Exercise brief -
Please return all lines of the data below containing the string "span".

- - - - - - -

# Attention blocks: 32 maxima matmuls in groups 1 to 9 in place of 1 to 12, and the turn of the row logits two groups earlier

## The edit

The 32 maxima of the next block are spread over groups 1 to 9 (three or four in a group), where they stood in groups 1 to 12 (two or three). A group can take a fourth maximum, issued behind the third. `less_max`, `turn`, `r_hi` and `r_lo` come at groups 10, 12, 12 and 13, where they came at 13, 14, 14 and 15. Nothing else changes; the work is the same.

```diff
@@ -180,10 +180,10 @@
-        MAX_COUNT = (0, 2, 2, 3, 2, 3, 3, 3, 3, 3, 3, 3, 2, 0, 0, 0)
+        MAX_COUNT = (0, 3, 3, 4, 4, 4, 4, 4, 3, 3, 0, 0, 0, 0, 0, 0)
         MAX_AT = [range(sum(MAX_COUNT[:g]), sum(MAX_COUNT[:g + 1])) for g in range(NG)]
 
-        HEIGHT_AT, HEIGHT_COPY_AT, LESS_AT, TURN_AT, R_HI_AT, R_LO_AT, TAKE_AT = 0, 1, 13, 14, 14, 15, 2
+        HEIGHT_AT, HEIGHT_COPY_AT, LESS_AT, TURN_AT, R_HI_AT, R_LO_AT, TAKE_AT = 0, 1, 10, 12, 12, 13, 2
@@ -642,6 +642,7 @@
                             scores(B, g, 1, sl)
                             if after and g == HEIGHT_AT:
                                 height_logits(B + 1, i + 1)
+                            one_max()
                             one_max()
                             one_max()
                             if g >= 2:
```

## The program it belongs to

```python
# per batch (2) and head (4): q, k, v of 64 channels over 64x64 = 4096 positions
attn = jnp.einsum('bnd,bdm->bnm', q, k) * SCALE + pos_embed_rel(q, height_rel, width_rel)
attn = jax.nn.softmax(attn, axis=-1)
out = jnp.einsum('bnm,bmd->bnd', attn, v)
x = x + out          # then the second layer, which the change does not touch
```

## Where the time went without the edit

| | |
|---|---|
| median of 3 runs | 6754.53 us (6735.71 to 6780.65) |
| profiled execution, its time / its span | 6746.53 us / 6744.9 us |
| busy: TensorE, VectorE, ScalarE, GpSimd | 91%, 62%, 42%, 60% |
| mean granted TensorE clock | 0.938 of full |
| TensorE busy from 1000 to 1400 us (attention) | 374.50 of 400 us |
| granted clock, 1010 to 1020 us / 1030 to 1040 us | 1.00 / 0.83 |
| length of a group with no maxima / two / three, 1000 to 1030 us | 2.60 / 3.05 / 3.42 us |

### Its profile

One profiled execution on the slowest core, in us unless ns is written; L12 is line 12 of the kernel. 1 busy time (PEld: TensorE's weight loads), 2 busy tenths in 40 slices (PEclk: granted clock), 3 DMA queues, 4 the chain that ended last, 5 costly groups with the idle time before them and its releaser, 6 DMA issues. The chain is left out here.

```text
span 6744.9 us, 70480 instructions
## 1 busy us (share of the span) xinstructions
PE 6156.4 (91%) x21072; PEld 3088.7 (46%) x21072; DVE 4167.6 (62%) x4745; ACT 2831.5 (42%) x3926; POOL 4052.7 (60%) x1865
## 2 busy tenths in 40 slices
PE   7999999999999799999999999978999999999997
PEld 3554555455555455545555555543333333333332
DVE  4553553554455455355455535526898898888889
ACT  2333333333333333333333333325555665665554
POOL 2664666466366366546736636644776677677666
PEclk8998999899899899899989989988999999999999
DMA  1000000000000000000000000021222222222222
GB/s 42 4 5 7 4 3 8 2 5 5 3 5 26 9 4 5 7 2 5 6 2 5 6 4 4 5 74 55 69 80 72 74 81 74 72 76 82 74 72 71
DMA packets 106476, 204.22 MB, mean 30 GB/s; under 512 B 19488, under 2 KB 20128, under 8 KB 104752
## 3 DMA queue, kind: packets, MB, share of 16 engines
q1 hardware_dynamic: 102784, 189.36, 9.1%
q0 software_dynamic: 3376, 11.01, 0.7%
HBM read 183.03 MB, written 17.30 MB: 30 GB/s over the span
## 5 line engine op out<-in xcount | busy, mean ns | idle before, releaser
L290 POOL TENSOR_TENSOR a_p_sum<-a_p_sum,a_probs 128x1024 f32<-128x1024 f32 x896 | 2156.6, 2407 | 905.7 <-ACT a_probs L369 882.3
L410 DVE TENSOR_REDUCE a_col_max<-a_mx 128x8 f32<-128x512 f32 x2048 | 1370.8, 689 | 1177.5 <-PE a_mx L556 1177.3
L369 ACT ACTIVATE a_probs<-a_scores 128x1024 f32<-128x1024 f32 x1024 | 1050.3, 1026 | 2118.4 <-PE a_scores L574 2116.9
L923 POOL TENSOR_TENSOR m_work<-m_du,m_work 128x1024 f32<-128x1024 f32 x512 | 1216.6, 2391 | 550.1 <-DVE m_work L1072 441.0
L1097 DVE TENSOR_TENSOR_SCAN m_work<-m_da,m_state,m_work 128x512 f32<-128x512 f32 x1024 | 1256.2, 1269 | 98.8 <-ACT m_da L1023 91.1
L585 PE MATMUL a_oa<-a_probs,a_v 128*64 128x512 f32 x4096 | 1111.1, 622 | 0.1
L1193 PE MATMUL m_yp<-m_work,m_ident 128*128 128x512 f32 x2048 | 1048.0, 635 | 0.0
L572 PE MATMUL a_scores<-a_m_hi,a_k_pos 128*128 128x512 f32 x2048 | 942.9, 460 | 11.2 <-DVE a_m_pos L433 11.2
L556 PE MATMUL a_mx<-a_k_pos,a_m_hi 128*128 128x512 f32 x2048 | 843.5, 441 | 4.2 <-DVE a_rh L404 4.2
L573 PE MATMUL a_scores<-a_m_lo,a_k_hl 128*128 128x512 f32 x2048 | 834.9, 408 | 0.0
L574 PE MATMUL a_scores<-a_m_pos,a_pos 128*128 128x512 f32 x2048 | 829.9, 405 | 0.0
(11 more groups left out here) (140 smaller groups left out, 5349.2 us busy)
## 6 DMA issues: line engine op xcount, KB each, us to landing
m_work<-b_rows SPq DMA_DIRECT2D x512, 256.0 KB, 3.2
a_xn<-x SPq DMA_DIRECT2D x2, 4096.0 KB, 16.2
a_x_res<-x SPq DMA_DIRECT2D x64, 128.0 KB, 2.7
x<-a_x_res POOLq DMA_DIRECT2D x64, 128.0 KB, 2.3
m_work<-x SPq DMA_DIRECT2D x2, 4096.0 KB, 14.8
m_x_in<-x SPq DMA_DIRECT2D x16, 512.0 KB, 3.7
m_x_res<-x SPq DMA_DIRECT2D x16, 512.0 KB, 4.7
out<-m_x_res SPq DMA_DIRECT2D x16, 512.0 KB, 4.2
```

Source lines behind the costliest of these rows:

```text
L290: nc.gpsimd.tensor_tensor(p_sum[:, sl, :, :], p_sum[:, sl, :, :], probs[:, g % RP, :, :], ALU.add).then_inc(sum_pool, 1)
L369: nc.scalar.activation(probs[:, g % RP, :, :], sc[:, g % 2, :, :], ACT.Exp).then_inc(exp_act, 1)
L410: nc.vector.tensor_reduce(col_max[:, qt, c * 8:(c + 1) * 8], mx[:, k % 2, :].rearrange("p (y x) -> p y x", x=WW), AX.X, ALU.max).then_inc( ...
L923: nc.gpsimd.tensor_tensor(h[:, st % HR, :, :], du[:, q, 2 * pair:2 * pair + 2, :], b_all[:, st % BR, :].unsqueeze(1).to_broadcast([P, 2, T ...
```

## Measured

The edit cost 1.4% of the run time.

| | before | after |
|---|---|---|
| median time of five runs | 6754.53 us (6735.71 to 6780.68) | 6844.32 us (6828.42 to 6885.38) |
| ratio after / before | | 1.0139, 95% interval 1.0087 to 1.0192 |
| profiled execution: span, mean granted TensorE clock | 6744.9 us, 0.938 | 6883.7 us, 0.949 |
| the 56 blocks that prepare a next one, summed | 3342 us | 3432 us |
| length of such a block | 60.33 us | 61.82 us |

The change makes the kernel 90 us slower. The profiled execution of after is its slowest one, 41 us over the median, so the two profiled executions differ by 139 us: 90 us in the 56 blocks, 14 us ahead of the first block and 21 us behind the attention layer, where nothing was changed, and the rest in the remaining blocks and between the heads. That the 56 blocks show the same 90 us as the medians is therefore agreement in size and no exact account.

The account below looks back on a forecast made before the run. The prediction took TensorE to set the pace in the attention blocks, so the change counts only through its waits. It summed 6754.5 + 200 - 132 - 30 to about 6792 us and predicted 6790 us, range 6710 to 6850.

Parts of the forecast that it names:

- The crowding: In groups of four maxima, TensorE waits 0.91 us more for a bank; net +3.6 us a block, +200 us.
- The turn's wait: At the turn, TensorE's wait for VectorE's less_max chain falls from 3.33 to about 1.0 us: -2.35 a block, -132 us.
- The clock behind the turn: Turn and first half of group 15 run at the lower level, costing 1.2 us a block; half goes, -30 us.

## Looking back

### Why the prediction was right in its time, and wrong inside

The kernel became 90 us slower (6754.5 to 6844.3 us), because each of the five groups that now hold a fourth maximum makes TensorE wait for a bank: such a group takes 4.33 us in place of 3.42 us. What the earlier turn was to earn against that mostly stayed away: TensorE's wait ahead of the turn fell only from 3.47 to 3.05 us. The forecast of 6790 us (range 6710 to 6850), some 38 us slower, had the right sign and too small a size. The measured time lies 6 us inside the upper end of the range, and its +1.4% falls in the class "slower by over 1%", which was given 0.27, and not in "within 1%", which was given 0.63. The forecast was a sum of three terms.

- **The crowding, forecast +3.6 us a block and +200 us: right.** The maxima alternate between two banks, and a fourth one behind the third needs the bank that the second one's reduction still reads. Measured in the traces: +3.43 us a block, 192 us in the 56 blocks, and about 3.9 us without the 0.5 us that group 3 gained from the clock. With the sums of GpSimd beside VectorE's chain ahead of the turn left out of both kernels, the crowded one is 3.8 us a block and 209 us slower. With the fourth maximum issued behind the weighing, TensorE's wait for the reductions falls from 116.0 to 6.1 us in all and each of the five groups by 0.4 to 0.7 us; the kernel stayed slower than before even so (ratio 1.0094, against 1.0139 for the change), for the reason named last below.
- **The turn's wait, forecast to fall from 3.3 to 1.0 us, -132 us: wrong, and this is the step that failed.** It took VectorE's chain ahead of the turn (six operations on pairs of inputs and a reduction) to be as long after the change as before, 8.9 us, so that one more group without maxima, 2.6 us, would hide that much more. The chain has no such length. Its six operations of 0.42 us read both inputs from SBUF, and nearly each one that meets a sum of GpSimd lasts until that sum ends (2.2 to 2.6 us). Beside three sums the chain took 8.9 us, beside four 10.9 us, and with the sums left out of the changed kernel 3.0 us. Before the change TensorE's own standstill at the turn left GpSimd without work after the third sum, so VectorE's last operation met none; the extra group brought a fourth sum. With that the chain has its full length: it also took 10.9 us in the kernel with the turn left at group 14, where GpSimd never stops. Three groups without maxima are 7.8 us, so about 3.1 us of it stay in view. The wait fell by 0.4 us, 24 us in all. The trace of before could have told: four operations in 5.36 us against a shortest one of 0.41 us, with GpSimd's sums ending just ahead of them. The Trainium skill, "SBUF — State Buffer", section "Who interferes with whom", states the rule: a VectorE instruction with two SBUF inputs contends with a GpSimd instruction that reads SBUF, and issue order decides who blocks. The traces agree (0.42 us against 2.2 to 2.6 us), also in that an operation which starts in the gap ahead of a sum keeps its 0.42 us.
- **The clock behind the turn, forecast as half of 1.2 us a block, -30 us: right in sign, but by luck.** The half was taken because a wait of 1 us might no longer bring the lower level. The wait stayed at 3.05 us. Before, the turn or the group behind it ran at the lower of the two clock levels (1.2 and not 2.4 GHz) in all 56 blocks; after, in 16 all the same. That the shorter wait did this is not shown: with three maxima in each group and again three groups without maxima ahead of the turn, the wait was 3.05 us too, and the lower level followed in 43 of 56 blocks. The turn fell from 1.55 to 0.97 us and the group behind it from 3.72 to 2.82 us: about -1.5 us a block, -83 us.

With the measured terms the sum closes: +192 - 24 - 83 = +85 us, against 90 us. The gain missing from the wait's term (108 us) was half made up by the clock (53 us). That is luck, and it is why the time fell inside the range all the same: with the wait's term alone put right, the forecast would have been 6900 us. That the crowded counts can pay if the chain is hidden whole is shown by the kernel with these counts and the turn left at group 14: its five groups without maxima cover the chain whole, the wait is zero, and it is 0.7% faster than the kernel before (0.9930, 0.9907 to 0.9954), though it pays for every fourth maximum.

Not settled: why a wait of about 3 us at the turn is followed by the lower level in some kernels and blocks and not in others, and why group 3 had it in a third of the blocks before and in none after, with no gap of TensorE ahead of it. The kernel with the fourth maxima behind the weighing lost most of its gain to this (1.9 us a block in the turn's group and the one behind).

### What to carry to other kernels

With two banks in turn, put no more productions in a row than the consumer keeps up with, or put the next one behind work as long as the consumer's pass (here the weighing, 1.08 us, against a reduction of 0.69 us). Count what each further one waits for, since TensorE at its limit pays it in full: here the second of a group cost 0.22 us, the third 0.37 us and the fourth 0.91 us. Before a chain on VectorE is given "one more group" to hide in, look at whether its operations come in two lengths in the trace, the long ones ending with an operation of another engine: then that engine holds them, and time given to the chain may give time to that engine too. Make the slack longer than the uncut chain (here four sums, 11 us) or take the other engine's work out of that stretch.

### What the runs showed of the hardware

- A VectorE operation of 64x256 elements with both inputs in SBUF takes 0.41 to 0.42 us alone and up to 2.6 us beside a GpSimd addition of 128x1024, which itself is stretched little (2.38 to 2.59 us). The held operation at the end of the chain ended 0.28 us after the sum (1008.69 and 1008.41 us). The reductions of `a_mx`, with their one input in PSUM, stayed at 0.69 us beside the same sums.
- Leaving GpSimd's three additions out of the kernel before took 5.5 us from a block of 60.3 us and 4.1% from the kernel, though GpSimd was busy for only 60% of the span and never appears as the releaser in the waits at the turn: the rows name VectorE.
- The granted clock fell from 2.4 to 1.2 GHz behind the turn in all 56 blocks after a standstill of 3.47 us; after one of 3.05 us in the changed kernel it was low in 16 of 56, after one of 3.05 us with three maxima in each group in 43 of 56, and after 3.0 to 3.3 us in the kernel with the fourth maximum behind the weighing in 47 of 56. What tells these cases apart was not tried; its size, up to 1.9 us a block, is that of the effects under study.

- - - - - - -

Solution to the problem -
| profiled execution, its time / its span | 6746.53 us / 6744.9 us |
span 6744.9 us, 70480 instructions
## 1 busy us (share of the span) xinstructions
HBM read 183.03 MB, written 17.30 MB: 30 GB/s over the span
| profiled execution: span, mean granted TensorE clock | 6744.9 us, 0.938 | 6883.7 us, 0.949 |
- Leaving GpSimd's three additions out of the kernel before took 5.5 us from a block of 60.3 us and 4.1% from the kernel, though GpSimd was busy for only 60% of the span and never appears as the releaser in the waits at the turn: the rows name VectorE.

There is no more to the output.